Opinião

À procura de escuridão

Washington Novaes
Quem já viajou de barco à noite por rios e igarapés da Amazônia, perto da linha do Equador - onde brilham no céu estrelas dos dois hemisférios -, sabe o que é a sensação de uma noite realmente escura e de um céu estrelado. O autor destas linhas teve o privilégio de, num barco atracado no Rio Andirá, a algumas centenas de metros de uma aldeia indígena, botar a cabeça para fora da janelinha, ao lado do beliche em que dormia, e ter a sensação de que o mundo era feito só de estrelas - no céu e refletidas nas águas quase imóveis do rio. Sensação semelhante de deslumbramento descreve em seu livro Diversidade da Vida o biólogo Edward O. Wilson, maravilhado com a escuridão da floresta amazônica e as mudanças que ali se processam quando o Sol se esconde e a vida passa a ser regida por seres adaptados à ausência de luz solar, capazes de se orientar pelo olfato, pelo tato, por sensibilidade magnética e outros caminhos.

É uma possibilidade cada vez mais rara num universo que se urbaniza rapidamente - hoje mais de metade da humanidade vive em áreas urbanas e assim será cada vez mais, principalmente com a transferência de centenas de milhões de pessoas para as cidades, na China, na Índia e outros lugares. Sem falar que mais 2 bilhões de pessoas se somarão à população até meados do século. No Brasil mesmo, mais de 80% das pessoas já estão nas cidades, da mesma forma que em toda a América Latina. E isso significa mais problemas, como já observava em 1996 a conferência mundial Habitat II, ao chamar a atenção para o risco de insustentabilidade na qualidade de vida das pessoas, que já exigia "pensar na alternativa de trocar a estratégia de "lugar de consumo" pela "de consumo de lugar". Pássaros e outras espécies também sofrem na busca de alimentos e processos reprodutivos.

Na década de 90, o antropólogo espanhol Julio Baroja já dizia que "a grande cidade começa por nos roubar o essencial: o som dos nossos passos e a visão da nossa própria sombra". Tem toda a razão.
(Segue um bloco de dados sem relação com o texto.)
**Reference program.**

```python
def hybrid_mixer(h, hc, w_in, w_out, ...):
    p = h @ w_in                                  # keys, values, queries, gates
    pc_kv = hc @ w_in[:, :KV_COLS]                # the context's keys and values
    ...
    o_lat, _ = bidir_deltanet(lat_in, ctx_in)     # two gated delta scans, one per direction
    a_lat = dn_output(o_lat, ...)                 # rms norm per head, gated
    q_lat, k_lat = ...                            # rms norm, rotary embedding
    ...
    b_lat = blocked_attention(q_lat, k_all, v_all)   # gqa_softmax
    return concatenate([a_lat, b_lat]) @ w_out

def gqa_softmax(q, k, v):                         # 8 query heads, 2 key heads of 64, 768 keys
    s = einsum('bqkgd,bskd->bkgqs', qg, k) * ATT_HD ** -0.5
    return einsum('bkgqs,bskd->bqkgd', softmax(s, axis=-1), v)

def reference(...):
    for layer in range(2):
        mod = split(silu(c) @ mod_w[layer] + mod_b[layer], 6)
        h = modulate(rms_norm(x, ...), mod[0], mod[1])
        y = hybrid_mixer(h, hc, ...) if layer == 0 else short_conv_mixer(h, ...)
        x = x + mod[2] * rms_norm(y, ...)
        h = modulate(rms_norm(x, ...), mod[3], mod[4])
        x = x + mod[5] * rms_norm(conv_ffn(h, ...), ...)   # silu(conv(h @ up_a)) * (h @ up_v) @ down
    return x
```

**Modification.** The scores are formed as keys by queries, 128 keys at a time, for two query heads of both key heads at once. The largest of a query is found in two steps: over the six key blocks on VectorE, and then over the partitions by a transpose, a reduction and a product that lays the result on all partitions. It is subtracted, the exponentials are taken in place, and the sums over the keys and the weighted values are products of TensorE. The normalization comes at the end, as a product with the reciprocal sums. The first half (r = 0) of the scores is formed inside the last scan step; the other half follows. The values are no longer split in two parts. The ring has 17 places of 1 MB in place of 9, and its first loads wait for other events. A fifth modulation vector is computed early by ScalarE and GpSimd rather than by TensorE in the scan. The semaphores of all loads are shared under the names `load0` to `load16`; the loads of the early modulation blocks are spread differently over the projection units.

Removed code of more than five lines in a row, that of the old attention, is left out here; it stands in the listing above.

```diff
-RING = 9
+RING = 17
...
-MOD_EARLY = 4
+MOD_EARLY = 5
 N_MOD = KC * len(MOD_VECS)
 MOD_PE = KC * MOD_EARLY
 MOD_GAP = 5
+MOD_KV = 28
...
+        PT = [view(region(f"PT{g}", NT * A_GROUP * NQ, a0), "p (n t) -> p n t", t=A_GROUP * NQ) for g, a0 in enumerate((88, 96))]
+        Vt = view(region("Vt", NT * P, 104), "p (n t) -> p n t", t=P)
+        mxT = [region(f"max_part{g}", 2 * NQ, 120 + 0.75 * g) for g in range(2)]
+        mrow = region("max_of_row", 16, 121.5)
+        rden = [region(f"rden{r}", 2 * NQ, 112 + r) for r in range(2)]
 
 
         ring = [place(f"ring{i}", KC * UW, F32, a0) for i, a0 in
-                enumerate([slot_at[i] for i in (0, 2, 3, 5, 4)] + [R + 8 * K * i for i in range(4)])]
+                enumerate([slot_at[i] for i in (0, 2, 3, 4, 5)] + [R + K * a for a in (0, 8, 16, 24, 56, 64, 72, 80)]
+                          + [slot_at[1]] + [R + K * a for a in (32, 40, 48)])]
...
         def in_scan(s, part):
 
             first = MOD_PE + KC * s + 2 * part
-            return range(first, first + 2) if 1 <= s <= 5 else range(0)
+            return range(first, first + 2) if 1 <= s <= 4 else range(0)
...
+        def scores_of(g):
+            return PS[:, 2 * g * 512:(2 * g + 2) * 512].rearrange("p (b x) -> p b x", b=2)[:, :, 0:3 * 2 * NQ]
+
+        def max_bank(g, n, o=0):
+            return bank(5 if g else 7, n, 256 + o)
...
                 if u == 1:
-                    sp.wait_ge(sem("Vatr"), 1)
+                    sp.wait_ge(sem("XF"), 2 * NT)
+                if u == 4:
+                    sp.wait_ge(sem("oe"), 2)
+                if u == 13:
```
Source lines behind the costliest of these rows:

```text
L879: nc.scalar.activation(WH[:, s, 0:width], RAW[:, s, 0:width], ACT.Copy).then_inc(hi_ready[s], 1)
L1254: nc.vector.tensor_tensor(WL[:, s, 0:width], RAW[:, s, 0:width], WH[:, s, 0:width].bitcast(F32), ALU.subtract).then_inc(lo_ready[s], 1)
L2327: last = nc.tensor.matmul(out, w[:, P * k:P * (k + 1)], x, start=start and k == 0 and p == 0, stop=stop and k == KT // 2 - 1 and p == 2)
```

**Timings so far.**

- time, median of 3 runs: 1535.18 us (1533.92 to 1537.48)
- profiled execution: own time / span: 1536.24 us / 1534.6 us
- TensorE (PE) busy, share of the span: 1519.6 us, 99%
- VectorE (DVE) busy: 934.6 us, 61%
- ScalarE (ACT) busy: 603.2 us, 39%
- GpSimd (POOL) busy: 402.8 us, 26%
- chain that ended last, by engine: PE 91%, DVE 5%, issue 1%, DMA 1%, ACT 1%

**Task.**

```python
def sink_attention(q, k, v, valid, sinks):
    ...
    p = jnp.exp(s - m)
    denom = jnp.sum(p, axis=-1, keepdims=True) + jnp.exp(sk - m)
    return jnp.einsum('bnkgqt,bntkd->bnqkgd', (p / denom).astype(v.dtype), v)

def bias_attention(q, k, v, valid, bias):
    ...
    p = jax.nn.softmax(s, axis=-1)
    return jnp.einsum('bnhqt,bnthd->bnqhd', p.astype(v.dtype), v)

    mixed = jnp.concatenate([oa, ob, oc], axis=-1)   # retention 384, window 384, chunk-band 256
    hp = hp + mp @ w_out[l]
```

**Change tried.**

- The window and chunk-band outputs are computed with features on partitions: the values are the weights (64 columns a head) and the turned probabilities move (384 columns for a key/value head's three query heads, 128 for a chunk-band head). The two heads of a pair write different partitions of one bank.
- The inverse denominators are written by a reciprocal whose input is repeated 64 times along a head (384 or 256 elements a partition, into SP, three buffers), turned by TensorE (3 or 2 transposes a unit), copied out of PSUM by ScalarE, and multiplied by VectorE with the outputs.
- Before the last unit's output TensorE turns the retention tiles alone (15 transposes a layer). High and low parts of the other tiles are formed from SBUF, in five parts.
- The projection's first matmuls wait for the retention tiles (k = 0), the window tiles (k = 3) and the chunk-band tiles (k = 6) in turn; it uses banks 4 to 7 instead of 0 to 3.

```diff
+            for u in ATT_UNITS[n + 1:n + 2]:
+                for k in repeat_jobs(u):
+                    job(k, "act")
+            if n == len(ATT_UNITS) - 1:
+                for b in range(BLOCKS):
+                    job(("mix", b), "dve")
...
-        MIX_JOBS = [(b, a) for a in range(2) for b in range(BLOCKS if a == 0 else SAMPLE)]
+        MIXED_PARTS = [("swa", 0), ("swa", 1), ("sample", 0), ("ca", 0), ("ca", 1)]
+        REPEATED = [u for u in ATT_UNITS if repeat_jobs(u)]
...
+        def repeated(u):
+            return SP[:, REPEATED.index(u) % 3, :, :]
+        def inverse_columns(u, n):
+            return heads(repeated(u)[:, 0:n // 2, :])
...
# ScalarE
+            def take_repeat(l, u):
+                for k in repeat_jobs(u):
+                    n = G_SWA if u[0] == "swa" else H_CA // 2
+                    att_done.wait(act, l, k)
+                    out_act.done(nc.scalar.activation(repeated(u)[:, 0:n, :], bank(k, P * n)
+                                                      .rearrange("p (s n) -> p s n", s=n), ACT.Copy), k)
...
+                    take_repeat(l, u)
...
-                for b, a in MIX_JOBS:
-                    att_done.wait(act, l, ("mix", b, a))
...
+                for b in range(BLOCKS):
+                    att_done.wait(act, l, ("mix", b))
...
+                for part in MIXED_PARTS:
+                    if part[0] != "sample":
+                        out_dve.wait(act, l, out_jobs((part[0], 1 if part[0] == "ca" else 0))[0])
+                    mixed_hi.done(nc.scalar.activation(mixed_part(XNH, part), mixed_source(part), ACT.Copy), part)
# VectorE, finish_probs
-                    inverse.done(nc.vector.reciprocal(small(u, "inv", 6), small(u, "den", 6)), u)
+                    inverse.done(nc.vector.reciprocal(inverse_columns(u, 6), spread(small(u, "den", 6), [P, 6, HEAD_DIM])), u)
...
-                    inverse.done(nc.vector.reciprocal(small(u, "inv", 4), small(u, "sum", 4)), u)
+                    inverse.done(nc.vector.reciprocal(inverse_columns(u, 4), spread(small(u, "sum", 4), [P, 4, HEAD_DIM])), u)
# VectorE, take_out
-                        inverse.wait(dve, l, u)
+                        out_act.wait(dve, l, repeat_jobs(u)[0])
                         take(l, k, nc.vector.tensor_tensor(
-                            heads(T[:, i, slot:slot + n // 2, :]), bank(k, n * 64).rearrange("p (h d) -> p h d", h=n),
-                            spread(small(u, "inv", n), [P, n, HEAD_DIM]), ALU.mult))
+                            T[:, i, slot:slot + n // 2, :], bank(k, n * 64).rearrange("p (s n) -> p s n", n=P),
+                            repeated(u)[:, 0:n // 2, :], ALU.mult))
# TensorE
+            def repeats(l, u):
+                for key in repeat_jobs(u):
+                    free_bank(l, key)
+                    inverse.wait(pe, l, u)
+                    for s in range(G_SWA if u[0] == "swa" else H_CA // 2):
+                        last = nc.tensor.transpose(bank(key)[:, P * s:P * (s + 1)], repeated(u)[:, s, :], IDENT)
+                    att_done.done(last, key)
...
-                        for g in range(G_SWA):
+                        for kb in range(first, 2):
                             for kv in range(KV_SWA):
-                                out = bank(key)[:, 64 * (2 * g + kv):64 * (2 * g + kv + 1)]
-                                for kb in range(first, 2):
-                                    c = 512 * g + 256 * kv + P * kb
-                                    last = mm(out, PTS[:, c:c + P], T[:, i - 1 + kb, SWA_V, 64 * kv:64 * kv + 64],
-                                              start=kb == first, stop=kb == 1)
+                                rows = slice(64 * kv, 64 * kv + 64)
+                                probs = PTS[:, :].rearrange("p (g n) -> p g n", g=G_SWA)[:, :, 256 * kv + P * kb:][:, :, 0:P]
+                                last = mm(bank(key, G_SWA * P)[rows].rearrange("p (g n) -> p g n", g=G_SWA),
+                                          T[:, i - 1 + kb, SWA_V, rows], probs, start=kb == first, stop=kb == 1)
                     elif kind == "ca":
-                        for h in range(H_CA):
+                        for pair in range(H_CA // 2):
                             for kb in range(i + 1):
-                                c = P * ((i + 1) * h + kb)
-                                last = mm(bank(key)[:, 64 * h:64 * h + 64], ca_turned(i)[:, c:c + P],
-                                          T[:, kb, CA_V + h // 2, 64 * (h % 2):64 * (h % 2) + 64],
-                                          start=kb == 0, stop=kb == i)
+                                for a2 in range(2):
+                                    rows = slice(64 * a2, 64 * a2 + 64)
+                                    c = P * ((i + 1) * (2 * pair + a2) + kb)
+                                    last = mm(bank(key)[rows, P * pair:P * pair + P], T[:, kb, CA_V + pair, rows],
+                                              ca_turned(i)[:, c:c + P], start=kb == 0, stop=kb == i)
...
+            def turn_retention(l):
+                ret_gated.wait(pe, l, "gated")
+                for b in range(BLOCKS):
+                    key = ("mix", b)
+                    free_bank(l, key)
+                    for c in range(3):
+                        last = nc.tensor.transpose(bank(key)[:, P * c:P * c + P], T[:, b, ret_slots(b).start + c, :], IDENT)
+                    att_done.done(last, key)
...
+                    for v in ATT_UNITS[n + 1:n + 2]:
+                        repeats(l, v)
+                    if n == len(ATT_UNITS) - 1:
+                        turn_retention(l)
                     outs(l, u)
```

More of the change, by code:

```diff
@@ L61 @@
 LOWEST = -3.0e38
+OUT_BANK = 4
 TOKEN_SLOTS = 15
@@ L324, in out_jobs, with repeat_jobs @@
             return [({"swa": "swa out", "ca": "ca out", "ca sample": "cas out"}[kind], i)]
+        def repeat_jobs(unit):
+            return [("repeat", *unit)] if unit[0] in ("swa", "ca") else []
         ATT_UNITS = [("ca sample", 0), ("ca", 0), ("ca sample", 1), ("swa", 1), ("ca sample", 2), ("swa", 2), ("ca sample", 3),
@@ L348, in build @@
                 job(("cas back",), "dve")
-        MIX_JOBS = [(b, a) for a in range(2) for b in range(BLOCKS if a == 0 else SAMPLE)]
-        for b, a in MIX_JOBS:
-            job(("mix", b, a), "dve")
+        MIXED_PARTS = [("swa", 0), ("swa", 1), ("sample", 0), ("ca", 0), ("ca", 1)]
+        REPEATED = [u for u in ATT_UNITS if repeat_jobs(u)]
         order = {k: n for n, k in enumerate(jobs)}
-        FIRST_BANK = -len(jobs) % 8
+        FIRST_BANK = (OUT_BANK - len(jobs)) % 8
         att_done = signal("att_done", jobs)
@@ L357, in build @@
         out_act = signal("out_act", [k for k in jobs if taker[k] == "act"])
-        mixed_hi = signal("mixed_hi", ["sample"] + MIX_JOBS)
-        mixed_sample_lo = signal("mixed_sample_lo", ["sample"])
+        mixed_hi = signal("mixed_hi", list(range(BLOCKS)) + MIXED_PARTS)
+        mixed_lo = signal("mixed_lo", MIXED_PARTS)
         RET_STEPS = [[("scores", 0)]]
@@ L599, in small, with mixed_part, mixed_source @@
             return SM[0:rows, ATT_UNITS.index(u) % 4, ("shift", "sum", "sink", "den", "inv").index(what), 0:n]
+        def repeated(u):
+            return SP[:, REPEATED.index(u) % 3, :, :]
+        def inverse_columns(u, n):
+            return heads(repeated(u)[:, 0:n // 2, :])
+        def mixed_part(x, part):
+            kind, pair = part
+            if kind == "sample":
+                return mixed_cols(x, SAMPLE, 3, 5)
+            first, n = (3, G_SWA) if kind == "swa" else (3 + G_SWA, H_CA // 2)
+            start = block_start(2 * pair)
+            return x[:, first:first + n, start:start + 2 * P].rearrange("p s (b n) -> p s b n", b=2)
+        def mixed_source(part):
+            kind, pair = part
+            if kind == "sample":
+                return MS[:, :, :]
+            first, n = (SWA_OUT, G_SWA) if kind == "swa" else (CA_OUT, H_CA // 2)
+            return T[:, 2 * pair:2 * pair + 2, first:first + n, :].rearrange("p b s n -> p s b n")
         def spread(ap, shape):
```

Mas a esse pensamento muitos cientistas acrescentam agora outra perda: a da visão do escuro e do céu estrelado. A tal ponto que já se formam instituições - como a International Dark-Sky Association, no Arizona, EUA, que promove visitas a parques escuros, ou a Associação Internacional do Céu Noturno, que reúne 12 mil astrônomos de 75 países - empenhadas em preservar a visão do céu e das estrelas. Em Reykjavik, capital da Islândia, há poucos meses ocorreu o "dia sem luz artificial", 24 horas em que nenhuma luz nos edifícios, nos veículos ou nas ruas foi acesa.